政府不應因為香港金融產業的地位,而忽視其他產業的重要性。自2008年金融海嘯起,金融產業地位大不如前,歐美各地對此也有深刻反省,並着力發展創科。港府必須有此認識,全盤檢討現行的創科政策,尤其要在人才、能源政策上作出改革。數據中心集合了傳遞、加速、展示、計算、存儲數據信息的網絡基礎設施,可謂現代社會的命脈。近年來,各地都爭取數據中心落戶,原因不外能夠提供高薪職位、帶動經濟增長。
2011年,Google計劃在香港設立數據中心,當時港府表示歡迎。然而,舉行動土儀式後,相關地段卻荒蕪兩年,2013年,Google宣布放棄計劃。官方解釋,原因是香港缺乏可擴展的土地以應對急速發展。同年,Google啟用在台灣興建的數據中心。
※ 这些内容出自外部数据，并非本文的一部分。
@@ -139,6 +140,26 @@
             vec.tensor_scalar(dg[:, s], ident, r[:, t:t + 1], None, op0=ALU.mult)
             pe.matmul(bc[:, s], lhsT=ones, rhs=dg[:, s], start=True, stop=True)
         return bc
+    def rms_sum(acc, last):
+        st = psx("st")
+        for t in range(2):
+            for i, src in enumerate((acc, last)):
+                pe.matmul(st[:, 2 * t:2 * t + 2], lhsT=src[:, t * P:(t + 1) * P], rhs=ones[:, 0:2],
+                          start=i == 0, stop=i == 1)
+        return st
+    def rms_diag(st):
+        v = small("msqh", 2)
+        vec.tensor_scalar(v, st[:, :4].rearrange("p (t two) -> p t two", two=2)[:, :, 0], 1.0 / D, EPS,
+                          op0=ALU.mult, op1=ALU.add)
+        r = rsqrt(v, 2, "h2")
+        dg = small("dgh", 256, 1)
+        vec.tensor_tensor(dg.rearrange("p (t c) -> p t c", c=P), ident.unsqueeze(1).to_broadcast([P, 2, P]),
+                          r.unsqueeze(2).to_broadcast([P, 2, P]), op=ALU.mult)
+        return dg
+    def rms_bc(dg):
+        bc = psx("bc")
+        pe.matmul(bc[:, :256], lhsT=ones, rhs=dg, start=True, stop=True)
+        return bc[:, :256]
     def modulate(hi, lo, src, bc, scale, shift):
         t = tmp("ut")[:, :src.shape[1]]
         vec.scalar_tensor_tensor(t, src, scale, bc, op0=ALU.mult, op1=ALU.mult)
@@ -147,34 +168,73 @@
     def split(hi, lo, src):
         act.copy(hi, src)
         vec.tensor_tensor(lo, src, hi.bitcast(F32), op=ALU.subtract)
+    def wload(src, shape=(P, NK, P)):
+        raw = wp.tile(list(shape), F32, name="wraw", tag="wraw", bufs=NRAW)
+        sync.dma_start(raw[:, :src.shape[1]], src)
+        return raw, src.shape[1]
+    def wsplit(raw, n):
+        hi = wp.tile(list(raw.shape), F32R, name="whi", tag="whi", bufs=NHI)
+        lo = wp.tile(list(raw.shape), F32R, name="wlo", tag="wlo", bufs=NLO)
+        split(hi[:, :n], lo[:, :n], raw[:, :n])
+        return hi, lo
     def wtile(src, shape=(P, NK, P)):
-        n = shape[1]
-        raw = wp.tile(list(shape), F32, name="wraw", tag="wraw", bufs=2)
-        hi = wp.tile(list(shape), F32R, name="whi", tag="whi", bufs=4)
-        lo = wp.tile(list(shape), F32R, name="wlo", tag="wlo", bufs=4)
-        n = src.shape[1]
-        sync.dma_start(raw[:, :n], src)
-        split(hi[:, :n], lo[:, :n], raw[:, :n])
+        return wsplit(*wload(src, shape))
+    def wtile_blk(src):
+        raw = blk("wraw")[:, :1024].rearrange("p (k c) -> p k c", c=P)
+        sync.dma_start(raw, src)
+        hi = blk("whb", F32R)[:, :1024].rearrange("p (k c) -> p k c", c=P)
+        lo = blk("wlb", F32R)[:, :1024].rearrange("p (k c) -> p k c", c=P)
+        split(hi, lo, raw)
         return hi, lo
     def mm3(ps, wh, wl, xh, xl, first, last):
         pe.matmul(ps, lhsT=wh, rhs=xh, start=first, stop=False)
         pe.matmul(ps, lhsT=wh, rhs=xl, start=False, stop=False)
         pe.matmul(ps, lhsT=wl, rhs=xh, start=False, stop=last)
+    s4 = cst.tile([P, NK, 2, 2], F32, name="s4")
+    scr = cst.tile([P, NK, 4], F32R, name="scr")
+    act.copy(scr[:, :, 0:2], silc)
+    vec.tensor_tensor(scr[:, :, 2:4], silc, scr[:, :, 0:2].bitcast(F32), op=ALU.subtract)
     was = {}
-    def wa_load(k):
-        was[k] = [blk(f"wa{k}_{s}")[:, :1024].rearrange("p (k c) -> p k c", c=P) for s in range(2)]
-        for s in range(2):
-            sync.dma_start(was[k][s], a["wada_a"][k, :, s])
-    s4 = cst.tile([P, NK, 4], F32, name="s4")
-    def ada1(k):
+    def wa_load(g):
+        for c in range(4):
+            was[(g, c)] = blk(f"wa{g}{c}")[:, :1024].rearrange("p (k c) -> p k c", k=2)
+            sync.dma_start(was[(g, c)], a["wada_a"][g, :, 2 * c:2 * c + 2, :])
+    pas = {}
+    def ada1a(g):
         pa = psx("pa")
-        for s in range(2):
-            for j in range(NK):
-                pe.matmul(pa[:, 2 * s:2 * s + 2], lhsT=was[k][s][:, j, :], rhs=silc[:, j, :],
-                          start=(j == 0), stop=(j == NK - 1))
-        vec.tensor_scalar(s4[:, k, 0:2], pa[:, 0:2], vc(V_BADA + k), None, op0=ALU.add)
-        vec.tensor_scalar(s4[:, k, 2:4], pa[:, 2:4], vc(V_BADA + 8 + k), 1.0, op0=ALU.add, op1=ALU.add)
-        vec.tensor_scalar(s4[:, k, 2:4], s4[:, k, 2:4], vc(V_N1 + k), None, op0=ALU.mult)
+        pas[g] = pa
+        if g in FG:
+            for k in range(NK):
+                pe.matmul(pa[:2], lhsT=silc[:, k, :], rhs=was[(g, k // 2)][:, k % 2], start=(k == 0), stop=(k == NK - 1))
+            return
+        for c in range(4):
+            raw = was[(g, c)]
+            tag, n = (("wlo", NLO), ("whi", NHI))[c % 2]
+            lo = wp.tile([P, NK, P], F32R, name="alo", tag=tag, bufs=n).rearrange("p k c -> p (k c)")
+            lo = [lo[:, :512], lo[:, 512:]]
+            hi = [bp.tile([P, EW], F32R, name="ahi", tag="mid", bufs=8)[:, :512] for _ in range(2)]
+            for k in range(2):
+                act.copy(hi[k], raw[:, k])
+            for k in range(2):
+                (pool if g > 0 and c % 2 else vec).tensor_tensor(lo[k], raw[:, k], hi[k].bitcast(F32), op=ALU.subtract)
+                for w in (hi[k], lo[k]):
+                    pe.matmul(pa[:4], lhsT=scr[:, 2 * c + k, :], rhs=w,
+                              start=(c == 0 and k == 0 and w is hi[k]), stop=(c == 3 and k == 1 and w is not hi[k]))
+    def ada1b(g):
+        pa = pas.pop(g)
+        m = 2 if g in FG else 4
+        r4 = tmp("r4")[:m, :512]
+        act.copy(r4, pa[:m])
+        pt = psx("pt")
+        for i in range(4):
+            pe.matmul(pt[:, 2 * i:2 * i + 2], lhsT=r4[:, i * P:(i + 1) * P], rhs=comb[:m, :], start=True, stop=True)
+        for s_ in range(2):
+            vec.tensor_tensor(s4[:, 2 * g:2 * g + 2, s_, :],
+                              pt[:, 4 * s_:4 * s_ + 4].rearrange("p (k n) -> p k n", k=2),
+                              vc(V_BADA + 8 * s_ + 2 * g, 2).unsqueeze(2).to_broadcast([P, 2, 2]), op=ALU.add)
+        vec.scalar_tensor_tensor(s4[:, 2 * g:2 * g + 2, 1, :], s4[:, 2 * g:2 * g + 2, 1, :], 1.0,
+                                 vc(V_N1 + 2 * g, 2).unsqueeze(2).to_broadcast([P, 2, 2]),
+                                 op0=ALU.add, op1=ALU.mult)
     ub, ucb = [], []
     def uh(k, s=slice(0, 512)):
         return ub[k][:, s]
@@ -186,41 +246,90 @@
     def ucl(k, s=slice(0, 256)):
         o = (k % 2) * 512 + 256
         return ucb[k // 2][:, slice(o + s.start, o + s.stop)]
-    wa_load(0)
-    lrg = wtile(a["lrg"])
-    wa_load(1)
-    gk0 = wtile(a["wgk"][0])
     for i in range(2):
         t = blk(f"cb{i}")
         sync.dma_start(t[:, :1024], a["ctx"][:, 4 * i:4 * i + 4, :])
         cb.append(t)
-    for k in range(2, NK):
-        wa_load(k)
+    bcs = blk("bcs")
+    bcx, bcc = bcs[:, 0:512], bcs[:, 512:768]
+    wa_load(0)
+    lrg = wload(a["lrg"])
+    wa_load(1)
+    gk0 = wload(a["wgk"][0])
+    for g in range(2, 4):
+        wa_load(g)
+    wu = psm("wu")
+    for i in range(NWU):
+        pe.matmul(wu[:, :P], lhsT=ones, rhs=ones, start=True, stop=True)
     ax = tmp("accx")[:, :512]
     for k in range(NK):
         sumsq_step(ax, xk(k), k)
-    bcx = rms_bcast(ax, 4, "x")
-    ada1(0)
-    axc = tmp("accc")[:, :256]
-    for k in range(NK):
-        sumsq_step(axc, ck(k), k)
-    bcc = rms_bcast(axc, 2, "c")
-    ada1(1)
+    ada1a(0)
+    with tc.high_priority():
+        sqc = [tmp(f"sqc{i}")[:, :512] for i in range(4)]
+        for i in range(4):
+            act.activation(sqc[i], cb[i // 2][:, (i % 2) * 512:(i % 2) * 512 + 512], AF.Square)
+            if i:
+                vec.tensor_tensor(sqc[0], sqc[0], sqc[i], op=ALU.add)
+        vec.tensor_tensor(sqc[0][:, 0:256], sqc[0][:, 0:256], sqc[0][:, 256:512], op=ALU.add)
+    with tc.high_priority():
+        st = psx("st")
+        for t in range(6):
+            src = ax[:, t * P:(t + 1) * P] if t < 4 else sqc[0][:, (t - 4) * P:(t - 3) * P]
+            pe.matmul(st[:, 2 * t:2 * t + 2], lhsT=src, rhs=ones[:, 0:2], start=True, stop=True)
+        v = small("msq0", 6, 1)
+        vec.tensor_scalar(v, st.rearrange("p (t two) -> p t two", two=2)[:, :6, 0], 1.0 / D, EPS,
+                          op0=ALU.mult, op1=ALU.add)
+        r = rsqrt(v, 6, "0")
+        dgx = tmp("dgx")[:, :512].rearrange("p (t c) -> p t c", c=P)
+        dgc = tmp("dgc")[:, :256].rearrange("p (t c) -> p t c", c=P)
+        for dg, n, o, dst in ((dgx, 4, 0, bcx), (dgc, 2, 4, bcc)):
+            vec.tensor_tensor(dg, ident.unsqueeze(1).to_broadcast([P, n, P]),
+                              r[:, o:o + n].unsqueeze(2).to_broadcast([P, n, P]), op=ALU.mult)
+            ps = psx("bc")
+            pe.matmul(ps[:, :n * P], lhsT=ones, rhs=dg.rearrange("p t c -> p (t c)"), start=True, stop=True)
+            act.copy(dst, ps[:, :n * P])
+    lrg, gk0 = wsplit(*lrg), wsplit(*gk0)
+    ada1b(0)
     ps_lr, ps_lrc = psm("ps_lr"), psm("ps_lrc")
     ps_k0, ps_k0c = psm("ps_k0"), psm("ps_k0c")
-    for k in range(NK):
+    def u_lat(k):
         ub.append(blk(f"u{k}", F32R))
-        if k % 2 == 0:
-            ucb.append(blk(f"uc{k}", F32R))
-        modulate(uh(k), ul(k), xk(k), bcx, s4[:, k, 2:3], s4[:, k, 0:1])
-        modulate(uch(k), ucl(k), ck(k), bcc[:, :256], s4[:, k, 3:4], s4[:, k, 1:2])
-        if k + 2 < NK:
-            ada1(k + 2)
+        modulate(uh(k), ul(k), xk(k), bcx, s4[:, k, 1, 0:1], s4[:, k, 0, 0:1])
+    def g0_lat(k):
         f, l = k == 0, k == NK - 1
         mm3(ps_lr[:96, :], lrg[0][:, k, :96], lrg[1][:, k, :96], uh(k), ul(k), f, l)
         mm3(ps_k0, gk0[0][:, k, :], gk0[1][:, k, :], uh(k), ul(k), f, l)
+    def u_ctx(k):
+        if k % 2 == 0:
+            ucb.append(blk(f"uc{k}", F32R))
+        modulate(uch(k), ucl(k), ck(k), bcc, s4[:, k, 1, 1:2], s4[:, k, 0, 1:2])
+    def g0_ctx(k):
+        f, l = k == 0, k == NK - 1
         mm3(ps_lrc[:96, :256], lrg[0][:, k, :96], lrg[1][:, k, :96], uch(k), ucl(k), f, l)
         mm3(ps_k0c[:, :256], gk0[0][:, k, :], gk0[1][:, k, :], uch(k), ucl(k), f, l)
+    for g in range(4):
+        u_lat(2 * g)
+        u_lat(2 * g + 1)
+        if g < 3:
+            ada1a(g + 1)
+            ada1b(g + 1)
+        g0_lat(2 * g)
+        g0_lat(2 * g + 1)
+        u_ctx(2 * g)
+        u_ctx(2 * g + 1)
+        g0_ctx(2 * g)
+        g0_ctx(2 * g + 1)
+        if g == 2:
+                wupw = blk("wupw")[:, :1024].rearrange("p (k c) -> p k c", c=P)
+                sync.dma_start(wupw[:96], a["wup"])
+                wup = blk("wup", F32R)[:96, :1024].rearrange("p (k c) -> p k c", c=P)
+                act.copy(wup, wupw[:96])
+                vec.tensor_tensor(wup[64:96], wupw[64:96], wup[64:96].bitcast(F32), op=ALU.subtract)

當時有人推測,Google放棄駐港與政治因素有關,由於Google於2010年將業務撤出內地,故駐港的計劃受到阻撓。然而,如果港府真的要「從中作梗」,2011年根本不會批地予Google。較為合理的推測,似乎是香港能源政策、人才配套、土地資源的各種不足,令Google撤回計劃。而香港再生能源發展滯後,或是箇中關鍵。
當年港府批出2.7公頃的土地予Google發展數據中心,與台灣批出的15公頃相差甚遠,相信土地問題在一定程度上影響了Google的決定。而Google的台灣數據中心官方簡介,亦提到當地的人才優勢。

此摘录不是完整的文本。